Records from a data source
○ ○ ○ ○

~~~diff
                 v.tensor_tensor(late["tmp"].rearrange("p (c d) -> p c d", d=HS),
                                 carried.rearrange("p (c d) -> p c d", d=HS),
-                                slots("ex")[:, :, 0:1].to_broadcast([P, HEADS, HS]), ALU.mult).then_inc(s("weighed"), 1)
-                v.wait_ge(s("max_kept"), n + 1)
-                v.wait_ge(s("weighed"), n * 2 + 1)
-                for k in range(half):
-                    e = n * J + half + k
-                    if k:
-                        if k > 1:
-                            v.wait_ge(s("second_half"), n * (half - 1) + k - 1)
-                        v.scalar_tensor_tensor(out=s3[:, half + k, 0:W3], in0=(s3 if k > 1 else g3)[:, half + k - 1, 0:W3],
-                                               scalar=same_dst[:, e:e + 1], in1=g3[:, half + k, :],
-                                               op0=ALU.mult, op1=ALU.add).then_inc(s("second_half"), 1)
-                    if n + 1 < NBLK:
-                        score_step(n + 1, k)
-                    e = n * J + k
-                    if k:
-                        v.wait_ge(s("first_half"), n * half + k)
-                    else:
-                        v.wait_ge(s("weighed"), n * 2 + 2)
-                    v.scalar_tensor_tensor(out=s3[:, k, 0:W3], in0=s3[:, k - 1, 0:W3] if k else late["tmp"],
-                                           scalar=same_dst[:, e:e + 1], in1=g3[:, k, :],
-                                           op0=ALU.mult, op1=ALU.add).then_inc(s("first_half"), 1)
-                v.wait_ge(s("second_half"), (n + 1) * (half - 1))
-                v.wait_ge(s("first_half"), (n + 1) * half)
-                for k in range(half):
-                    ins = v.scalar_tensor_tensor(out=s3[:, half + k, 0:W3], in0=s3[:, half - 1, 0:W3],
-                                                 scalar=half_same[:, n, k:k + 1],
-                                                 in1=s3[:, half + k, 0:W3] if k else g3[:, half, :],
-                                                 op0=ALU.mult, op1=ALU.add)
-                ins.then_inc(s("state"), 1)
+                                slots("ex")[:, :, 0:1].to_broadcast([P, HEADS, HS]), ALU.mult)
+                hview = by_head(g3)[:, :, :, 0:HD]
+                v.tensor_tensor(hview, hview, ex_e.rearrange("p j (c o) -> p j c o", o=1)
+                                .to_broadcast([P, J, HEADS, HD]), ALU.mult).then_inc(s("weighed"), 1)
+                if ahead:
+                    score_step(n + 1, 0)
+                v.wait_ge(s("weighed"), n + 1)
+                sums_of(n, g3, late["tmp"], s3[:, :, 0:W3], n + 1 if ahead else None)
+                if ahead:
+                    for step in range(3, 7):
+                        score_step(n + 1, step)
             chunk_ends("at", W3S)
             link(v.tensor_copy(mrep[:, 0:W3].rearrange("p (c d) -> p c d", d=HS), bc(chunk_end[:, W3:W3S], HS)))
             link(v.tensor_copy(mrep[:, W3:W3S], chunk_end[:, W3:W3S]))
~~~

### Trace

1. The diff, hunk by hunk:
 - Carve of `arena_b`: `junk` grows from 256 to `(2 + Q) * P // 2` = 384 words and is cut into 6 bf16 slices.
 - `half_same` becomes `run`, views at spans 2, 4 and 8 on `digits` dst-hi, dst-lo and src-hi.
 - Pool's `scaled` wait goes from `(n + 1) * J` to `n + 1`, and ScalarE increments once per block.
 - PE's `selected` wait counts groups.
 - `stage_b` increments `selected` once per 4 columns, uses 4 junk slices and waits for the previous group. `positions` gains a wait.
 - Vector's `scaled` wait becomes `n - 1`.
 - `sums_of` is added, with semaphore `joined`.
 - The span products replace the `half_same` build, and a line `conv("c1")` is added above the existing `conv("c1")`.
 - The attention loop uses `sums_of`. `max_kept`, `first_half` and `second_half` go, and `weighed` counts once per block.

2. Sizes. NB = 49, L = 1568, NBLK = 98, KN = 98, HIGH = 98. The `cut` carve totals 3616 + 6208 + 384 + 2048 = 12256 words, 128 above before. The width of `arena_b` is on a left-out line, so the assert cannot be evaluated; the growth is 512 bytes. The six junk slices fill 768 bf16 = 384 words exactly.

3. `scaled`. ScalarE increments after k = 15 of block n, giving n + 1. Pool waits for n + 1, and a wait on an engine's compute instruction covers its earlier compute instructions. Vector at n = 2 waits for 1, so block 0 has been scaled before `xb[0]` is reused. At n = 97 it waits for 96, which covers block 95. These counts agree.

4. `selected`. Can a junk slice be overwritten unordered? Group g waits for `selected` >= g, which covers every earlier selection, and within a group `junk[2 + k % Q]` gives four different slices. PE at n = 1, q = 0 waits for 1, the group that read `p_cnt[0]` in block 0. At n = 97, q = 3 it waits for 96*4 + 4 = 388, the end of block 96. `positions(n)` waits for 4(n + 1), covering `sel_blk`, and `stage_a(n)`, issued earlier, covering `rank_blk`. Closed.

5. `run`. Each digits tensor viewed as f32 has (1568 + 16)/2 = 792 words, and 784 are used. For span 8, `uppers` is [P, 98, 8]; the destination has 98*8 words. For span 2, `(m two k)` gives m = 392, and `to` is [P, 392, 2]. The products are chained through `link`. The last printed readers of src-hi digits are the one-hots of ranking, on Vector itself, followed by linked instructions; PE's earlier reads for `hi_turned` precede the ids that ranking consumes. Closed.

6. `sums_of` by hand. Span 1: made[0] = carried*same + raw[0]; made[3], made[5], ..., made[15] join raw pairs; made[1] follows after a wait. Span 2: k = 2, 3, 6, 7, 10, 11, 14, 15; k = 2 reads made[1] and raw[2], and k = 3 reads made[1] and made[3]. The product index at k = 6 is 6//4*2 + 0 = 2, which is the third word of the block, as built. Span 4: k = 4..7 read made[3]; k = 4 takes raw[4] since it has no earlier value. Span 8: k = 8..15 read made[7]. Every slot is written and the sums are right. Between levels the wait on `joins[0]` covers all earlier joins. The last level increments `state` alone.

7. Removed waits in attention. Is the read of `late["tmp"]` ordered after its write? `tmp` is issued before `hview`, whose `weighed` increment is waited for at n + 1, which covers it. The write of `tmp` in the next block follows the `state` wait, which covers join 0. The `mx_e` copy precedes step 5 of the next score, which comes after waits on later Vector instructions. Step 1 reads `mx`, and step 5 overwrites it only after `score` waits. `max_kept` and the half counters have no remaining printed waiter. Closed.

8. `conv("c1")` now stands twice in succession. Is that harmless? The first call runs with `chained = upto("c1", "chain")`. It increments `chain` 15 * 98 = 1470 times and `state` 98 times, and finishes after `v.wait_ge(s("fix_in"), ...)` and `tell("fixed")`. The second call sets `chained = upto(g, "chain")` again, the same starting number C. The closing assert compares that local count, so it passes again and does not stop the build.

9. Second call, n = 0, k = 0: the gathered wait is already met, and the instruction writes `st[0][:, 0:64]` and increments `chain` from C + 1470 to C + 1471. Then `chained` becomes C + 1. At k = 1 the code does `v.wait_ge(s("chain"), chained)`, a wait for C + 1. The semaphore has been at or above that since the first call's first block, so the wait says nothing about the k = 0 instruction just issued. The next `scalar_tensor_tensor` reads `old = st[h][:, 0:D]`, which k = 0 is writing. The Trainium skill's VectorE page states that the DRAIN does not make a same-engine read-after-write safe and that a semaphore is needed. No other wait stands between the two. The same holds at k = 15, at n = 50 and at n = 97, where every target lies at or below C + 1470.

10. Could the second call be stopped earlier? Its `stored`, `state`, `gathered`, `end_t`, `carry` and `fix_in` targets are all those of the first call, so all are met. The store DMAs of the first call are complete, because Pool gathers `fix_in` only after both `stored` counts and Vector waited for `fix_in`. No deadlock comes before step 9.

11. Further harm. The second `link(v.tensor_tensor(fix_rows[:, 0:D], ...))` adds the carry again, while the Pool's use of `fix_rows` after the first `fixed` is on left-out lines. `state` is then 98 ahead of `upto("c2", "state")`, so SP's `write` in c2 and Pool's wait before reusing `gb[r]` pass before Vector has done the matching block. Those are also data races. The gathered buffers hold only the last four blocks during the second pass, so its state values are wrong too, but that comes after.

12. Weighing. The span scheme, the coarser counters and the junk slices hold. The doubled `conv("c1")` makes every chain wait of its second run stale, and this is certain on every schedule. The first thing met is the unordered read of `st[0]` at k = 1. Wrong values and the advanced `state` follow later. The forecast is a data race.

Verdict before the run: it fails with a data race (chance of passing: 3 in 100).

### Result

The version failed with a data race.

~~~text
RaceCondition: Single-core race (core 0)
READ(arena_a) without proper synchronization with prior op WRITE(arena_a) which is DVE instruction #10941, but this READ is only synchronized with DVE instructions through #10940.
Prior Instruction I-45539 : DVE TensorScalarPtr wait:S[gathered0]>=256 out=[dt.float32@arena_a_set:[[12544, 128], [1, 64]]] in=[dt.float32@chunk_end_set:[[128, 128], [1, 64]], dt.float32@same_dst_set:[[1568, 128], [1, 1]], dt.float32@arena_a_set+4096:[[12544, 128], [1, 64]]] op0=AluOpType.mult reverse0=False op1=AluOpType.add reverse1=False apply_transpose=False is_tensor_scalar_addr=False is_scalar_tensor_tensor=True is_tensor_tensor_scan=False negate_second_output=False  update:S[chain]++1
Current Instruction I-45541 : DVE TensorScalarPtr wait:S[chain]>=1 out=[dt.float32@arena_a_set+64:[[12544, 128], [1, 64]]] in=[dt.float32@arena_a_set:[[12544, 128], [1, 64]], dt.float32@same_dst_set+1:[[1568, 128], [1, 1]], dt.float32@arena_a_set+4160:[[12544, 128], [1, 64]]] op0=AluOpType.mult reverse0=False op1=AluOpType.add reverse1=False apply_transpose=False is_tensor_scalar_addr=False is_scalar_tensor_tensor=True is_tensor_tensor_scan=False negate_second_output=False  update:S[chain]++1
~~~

○ ○ ○ ○

▶ To do:
Collect each line of the entries that has the word "build", copying it in full.

▶ Written response:
 - The span products replace the `half_same` build, and a line `conv("c1")` is added above the existing `conv("c1")`.
8. `conv("c1")` now stands twice in succession. Is that harmless? The first call runs with `chained = upto("c1", "chain")`. It increments `chain` 15 * 98 = 1470 times and `state` 98 times, and finishes after `v.wait_ge(s("fix_in"), ...)` and `tell("fixed")`. The second call sets `chained = upto(g, "chain")` again, the same starting number C. The closing assert compares that local count, so it passes again and does not stop the build.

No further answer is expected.